Edge Computing is a distributed IT architecture that processes data near the source where it is generated, rather than sending everything to a remote data center or cloud. This reduces latency, saves bandwidth, and allows faster decision making at the network border.

❯ How does Edge Computing differ from cloud computing?

Cloud computing centralizes processing in remote data centers, while Edge Computing distributes processing to locations close to data sources. Edge Computing complements the cloud by handling time sensitive workloads locally and sending only relevant data to central systems for long term storage and deeper analytics.

❯ What are the main benefits of Edge Computing?

The main benefits include lower latency for real time applications, reduced bandwidth consumption, stronger data privacy through local processing, improved reliability in locations with limited connectivity, and the ability to run AI and analytics workloads closer to where decisions need to be made.

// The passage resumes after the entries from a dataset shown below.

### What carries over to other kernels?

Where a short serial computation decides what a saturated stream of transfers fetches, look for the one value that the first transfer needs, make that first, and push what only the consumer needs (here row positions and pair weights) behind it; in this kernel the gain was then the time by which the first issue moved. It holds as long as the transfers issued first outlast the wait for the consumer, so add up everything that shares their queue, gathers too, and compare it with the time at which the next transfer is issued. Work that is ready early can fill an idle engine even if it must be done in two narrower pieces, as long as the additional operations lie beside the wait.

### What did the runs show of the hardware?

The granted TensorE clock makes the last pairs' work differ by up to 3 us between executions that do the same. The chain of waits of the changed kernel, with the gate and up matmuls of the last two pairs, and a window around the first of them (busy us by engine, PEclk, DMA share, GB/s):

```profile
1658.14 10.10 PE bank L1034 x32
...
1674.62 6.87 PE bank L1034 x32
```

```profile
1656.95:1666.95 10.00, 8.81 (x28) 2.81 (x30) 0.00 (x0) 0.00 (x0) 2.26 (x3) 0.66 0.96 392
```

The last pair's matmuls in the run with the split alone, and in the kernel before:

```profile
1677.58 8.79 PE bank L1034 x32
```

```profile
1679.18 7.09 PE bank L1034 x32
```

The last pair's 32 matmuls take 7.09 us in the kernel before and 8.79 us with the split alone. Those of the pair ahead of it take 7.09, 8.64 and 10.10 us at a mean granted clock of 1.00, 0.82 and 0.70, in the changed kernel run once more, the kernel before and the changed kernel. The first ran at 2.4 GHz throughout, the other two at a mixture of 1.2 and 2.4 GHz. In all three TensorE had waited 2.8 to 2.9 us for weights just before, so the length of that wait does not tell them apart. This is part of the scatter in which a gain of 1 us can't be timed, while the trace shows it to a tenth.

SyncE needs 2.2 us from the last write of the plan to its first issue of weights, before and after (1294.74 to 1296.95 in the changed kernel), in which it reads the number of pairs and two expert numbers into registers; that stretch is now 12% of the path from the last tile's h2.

❯ What industries use Edge Computing?

Edge Computing is widely used in manufacturing (predictive maintenance, robotics), healthcare (patient monitoring devices), retail (inventory tracking, point of sale analytics), transportation (autonomous vehicles, fleet management), energy (smart grids, remote asset monitoring), and smart cities (traffic management, environmental sensors).

❯ Is Edge Computing secure?

Edge Computing introduces new security considerations because data is processed across distributed locations rather than a single data center. Proper edge security requires encrypted communications, network segmentation, zero trust access controls, and integrated threat detection at each edge node. Teldat edge routers include embedded NGFW security to protect edge deployments.

❯ How does Teldat support Edge Computing deployments?

Teldat offers a portfolio of edge routers and network computing devices such as the Atlas 840, M10 Smart, Teldat 5Ge, and Ares C640 that combine SD WAN, embedded NGFW security, and 5G connectivity in a single platform. These devices enable enterprises to process data at the edge with low latency while maintaining centralized management through Teldat CNM.